The development of the modern space industry requires the creation of launch vehicles that combine low launch costs, rapid reuse and high payloads in order to launch payloads of more than 100 tons into low Earth orbit. At the same time, the cost and labor costs in preparing the mission should be minimal. In this regard, the primary task is the production of an efficient rocket engine with high thrust and the highest possible technical characteristics.

The technical result provided by the set of features of the claimed group of inventions is the high efficiency of a rocket engine with high thrust and the highest possible technical characteristics.

This technical result is achieved by the fact that the method of operating a closed-cycle liquid-propellant rocket engine with afterburning of oxidizing and reducing generator gases without complete gasification includes gas pressurization from the starting cylinder of the oxidizer tank and fuel tank, the passage of fuel through the main fuel line and through the fuel pump into the regenerative cooling jacket the fire wall of the combustion chamber and the Laval nozzle, part of which is discharged through the jet nozzles of the combustion chamber, and the other part of the fuel, which has made a partial phase transition, is sent from the regenerative cooling jacket to the reduction and oxidizing gas generators, the passage of the oxidizer through the main oxidizer fuel line and through the oxidizer pump, one part of which is supplied to the reduction and oxidizing gas generators, the second part of the oxidizer is sent directly to the combustion chamber, combustion in the reduction and oxidizing gas generators of fuel mixed with the oxidizer, forming reducing and oxidizing generator gases, which are sent through the reducing gas turbines and the oxidizer pump to the mixing head , from where they are discharged into the combustion chamber for ignition, while the remaining non-gasified fuel residue is sent through pipelines to the fuel heat exchanger-evaporator, where it is gasified and pressurizes the fuel tank in an autogenous way, the third part of the oxidizer is sent to the oxidizer heat exchanger-evaporator, where it pressurizes the oxidizer tank in an autogenous way.

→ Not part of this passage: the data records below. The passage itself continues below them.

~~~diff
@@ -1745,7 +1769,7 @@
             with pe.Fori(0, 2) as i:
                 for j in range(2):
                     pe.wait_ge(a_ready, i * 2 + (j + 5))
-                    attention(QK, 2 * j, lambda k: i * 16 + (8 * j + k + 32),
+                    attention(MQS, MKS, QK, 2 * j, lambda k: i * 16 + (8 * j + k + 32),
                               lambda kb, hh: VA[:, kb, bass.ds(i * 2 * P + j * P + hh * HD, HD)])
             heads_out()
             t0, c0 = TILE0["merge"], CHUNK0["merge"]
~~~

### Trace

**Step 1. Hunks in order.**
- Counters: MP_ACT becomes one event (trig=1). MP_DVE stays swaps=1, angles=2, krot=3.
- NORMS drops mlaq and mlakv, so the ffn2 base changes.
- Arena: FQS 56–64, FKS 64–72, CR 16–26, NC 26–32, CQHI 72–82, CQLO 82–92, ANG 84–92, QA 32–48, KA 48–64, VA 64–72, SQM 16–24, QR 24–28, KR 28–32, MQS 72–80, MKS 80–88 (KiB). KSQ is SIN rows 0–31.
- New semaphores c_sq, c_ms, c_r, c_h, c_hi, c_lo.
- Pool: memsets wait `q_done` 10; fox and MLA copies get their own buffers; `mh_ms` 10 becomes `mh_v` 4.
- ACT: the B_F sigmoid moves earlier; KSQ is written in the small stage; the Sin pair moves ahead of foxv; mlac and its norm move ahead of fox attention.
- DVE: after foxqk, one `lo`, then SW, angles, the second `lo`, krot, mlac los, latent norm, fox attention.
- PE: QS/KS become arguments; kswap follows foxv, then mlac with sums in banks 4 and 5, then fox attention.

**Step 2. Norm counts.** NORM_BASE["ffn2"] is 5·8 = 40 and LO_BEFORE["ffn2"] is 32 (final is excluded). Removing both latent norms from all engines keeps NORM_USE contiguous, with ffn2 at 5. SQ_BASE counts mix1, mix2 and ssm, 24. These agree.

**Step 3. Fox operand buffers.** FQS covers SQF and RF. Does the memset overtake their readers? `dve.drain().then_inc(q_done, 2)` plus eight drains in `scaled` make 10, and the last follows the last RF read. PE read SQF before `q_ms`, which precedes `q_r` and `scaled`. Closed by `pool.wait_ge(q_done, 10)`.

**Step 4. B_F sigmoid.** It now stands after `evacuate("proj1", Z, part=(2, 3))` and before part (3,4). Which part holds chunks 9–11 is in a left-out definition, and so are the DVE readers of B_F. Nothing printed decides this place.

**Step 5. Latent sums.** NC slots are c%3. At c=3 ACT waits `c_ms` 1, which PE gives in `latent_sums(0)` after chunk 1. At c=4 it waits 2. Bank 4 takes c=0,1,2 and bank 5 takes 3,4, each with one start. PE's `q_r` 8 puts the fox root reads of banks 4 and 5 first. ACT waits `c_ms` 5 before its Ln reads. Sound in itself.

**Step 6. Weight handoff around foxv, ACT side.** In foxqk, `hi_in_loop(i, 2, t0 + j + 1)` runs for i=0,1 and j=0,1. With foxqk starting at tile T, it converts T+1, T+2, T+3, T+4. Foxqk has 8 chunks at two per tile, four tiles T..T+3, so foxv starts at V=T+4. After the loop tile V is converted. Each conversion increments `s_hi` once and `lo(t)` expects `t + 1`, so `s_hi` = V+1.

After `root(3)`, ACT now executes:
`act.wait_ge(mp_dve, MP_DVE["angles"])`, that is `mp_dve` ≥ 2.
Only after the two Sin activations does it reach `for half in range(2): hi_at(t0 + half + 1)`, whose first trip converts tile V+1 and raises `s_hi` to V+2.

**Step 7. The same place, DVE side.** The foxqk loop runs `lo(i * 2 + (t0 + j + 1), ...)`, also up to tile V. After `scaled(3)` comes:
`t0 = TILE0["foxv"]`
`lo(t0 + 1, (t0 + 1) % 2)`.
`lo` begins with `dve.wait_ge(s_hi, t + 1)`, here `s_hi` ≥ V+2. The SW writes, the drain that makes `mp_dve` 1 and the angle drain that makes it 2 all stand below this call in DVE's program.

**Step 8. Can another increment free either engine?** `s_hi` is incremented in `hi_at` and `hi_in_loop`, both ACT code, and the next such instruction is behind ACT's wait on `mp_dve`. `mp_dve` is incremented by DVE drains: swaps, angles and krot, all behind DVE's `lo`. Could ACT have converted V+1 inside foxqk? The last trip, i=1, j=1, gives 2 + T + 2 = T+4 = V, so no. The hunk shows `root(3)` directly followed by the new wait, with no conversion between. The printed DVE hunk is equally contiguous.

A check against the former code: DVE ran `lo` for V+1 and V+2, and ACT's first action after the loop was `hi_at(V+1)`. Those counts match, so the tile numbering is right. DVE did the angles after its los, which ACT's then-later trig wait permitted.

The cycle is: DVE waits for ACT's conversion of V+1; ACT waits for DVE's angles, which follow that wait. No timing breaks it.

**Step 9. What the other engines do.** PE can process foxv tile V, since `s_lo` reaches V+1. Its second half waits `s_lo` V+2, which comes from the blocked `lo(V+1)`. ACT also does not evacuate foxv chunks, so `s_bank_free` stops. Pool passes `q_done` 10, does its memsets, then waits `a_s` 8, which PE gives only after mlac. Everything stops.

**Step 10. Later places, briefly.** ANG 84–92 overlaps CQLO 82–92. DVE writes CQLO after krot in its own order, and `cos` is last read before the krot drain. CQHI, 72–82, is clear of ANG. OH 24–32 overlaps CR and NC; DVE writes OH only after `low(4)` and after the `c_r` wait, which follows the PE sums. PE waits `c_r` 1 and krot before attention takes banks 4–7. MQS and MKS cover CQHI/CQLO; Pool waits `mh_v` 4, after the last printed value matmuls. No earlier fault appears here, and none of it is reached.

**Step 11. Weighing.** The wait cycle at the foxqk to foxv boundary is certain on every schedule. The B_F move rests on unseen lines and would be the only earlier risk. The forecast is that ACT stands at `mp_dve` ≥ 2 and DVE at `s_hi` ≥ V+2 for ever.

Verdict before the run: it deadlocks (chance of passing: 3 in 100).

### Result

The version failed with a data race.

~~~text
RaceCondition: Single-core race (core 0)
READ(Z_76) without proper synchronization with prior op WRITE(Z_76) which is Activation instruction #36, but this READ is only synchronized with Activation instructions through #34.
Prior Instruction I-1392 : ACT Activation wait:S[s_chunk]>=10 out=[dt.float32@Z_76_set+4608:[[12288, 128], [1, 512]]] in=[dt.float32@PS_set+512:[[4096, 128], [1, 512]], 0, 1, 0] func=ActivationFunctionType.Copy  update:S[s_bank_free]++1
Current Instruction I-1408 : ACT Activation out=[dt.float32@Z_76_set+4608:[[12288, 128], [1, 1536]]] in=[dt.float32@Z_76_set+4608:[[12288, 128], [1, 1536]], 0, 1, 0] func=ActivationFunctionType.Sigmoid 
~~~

Also, the technical result is achieved by the fact that a liquid-propellant rocket engine containing a combustion chamber with a regenerative cooling jacket, fuel and oxidizer tanks, a starting cylinder for boosting tanks, oxidizer and fuel turbopump units, control and regulation devices, main pipelines, reduction and oxidizing gas generators installed on at the inlet of the corresponding turbine, the fuel heat exchanger-evaporator and the oxidizer heat exchanger-evaporator, while the remaining non-gasified fuel residue is supplied to the inlet to the fuel heat exchanger-evaporator from the regenerative cooling jacket of the combustion chamber, and the outlet is connected to the fuel tank, carrying out autogenous pressurization of the fuel tank, to the inlet to the heat exchanger-evaporator of the oxidizer after the pump receives a part of the oxidizer, and the outlet is connected to the oxidizer tank, carrying out the pressurization of the oxidizer tank in an autogenous way.

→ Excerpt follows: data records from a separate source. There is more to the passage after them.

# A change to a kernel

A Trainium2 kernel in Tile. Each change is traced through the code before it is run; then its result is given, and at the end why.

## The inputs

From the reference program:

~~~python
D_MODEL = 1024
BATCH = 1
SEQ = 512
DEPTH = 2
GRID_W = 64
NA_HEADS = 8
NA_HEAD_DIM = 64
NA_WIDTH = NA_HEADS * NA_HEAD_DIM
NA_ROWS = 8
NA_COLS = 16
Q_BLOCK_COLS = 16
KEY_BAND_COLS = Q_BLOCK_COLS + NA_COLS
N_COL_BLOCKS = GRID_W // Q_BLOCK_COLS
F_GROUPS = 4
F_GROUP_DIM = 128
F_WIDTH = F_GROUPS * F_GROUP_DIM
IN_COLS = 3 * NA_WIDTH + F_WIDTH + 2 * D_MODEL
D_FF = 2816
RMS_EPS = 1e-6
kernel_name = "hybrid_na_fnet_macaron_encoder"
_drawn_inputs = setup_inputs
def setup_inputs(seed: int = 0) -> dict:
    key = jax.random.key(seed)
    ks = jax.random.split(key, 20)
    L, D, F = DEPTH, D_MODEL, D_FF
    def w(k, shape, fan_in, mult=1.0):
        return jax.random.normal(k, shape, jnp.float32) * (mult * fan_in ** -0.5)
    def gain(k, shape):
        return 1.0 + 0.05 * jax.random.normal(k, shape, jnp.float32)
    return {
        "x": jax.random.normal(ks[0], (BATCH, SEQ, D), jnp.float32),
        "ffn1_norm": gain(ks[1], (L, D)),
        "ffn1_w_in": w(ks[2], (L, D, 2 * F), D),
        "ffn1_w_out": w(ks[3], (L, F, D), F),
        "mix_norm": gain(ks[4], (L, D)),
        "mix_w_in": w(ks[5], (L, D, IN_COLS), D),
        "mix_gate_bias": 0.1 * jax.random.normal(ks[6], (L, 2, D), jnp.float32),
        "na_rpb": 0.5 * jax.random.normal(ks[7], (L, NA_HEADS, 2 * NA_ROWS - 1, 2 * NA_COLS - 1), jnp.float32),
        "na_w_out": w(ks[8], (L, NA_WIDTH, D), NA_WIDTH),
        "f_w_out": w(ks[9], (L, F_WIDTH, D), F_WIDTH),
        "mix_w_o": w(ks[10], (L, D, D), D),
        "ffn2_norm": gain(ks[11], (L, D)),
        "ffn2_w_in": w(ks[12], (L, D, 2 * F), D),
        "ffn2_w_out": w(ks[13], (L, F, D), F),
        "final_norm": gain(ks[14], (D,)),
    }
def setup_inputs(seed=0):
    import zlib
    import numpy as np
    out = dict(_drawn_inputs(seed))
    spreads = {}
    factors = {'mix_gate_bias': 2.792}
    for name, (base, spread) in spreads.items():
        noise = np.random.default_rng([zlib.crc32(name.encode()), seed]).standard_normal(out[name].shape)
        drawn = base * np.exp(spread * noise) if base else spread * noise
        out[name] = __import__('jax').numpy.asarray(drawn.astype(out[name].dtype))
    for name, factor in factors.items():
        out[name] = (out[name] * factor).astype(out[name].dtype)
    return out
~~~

Technical solutions disclose the use of a scheme with two gas generators and afterburning of reducing and oxidizing generator gases without complete gasification. The non-gasified residue is fed into heat exchangers and used to pressurize the fuel tanks, which increases the payload mass by reducing the mass of the tank pressurization systems and reduces the overall cost of the installation. The regulation of the "oxidizer/fuel" ratio in the combustion chamber, which is carried out by changing the flow rates of the fuel pair components using throttle valves and control valves installed on the supply lines of each of the components, contributes to a rapid change in the thrust parameter.

The increased expansion ratio of the Laval nozzle and the high pressure in the combustion chamber (which is achieved by converting 95% of the mass flow rate into reducing and oxidizing generator gases) increase thrust and specific impulse, therefore, the overall efficiency of the entire system and the efficiency of the engine.

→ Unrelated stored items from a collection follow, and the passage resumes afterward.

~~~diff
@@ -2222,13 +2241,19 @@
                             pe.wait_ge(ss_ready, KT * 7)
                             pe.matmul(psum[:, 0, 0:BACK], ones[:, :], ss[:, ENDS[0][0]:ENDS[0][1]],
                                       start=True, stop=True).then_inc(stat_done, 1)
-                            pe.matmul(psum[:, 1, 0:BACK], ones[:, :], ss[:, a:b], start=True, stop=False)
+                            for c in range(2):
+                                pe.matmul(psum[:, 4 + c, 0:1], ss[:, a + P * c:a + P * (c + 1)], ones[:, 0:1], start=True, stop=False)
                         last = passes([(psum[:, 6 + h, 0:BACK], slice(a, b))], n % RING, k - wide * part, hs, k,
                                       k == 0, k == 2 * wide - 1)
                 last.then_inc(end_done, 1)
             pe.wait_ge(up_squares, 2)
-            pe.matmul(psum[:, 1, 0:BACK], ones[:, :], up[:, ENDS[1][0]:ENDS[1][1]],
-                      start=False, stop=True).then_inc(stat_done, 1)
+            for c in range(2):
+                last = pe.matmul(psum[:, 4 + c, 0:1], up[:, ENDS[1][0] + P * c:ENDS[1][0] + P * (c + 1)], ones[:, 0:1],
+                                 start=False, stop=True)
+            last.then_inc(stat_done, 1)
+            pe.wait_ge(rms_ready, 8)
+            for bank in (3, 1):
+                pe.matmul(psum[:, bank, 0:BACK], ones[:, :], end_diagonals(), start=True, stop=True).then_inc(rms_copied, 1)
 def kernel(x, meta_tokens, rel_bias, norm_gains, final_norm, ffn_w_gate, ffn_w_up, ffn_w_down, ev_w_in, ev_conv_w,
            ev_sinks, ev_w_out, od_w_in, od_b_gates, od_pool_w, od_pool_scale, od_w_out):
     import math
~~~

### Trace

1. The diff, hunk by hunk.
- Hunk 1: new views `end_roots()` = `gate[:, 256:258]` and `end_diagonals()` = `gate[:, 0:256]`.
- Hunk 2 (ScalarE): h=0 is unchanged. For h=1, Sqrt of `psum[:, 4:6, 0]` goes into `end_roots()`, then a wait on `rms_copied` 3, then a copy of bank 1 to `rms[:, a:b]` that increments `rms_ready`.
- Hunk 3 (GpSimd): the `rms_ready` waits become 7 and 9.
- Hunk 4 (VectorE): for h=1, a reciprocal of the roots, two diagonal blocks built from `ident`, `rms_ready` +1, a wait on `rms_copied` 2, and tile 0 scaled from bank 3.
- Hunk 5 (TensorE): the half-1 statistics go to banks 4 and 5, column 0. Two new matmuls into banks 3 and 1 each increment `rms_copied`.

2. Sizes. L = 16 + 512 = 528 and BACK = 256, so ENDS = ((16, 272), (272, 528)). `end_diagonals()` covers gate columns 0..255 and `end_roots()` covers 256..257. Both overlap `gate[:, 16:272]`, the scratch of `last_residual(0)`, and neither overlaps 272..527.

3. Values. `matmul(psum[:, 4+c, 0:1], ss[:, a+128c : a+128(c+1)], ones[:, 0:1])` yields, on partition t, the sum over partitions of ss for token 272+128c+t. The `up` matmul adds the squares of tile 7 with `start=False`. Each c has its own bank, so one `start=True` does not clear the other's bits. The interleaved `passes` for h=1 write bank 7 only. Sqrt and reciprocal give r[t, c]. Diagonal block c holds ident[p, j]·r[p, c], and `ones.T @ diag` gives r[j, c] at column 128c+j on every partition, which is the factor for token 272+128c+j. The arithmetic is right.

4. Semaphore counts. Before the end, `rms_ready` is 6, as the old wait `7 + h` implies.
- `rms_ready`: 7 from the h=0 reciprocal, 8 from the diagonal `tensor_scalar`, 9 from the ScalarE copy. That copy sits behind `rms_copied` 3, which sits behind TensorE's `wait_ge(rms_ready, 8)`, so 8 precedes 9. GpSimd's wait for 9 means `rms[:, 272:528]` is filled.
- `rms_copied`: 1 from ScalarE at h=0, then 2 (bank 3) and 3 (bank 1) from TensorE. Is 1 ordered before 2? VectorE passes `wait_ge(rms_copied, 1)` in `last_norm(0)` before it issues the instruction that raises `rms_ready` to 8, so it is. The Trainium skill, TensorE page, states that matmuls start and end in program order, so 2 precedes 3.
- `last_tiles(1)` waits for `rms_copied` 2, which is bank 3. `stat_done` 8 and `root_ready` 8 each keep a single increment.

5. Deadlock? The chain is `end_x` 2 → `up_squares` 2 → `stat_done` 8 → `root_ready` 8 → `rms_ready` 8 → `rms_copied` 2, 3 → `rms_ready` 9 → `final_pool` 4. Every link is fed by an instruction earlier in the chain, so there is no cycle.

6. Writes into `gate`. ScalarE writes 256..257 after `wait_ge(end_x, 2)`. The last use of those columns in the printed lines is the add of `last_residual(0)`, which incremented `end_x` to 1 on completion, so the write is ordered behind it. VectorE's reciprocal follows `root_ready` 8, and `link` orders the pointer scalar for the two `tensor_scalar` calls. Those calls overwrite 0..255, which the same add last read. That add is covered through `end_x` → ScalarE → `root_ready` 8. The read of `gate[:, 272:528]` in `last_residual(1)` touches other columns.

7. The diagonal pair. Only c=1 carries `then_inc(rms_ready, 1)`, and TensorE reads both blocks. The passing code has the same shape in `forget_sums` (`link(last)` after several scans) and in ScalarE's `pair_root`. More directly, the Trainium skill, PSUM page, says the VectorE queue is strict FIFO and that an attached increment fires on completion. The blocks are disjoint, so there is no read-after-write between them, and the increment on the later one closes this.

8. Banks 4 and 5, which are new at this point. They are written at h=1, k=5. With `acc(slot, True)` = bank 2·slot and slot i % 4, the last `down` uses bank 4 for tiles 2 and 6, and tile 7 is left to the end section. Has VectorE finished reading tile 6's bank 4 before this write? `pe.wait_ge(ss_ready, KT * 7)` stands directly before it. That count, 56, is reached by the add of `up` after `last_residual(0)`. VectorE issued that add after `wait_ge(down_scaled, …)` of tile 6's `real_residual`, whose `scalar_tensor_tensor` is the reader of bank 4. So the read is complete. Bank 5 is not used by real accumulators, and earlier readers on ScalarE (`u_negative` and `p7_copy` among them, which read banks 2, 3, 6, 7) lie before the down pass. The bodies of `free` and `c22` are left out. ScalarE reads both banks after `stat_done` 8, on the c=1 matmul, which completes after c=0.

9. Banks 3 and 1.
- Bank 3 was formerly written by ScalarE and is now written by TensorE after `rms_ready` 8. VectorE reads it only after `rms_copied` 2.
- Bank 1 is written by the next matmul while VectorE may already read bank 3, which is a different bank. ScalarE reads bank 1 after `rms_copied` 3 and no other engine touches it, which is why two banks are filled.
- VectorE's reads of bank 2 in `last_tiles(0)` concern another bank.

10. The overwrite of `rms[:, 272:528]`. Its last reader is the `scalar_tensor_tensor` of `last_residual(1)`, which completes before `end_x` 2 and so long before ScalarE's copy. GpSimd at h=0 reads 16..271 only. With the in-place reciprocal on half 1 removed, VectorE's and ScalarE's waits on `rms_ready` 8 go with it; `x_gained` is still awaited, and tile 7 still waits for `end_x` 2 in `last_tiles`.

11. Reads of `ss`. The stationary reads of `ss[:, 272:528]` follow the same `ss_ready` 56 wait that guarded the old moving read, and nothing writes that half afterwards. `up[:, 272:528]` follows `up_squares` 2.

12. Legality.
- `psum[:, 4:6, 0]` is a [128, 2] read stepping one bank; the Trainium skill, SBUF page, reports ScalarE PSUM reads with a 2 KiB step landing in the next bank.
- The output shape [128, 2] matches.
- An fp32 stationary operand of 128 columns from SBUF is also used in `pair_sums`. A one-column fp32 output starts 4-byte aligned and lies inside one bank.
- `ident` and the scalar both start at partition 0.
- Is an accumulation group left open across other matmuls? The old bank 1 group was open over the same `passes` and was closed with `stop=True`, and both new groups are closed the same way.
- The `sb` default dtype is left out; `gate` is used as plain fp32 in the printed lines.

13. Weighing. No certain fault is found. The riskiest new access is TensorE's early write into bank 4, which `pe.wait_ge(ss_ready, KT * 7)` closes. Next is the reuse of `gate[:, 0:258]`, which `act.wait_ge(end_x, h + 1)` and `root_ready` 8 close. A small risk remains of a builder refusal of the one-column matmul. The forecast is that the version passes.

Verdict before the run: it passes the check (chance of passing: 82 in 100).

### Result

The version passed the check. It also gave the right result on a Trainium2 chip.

This development is an atmospheric version of a rocket engine with an SL (sea level) optimized Laval hypersonic nozzle. Structurally, the main block of the rocket engine consists of a combustion chamber, a Laval nozzle, turbopump units (TPU), gas generators and automation - electronic elements (strain gauge sensors, electric drives for thrust vector control, other system components) that provide a regular start, access to the nominal mode, execution of a cyclogram operation and shutdown of the propulsion system.

The combustion chamber is made according to a cylindrical scheme. In view of the relatively small size, the combustion chamber design involves a swinging suspension; thrust vector control is carried out using hydraulic pistons or electric actuators. In a liquid rocket engine, a scheme is implemented with the afterburning of oxidizing and reducing generator gases without complete gasification. The engine cycle is closed.

According to the technological solution, both fuel components pass through gas generators enriched with fuel and oxidizer. Before entering the gas generators, the fuel entering the combustion chamber, being heated, passes through the regenerative cooling jacket, which lowers the temperature of the walls of the combustion chamber and the Laval nozzle to acceptable values, at which the deterioration in the strength properties of the fire wall of the combustion chamber due to heating makes it possible to keep working loads with a sufficient margin strength. However, 2-4% of the regenerative jacket inlet flow will be used for curtain cooling, making the outlet flow about 96-98% of the jacket inlet flow. For the present solution, the indicator will be about 800 K. A curtain of fuel is fed through the nozzles into the Laval nozzle. As the fuel passes through the regenerative cooling jacket, it is partially gasified. At the moment it enters the gas generators, the oxidizer is in a liquid state of aggregation. Part of the fuel (2-4% of the flow rate going to the propulsion system) used for screen cooling of the walls of the regenerative gas generator may not be fed into the regenerative cooling jacket, but be directed through small nozzles to the gas generator. Part of the non-gasified balance of fuel components (in rocket science, fuel and oxidizer are considered to be fuel) passes through heat exchangers (evaporators) and is gasified, supplied to fuel tanks for pressurization and supply of oxidizer and fuel to the propulsion system.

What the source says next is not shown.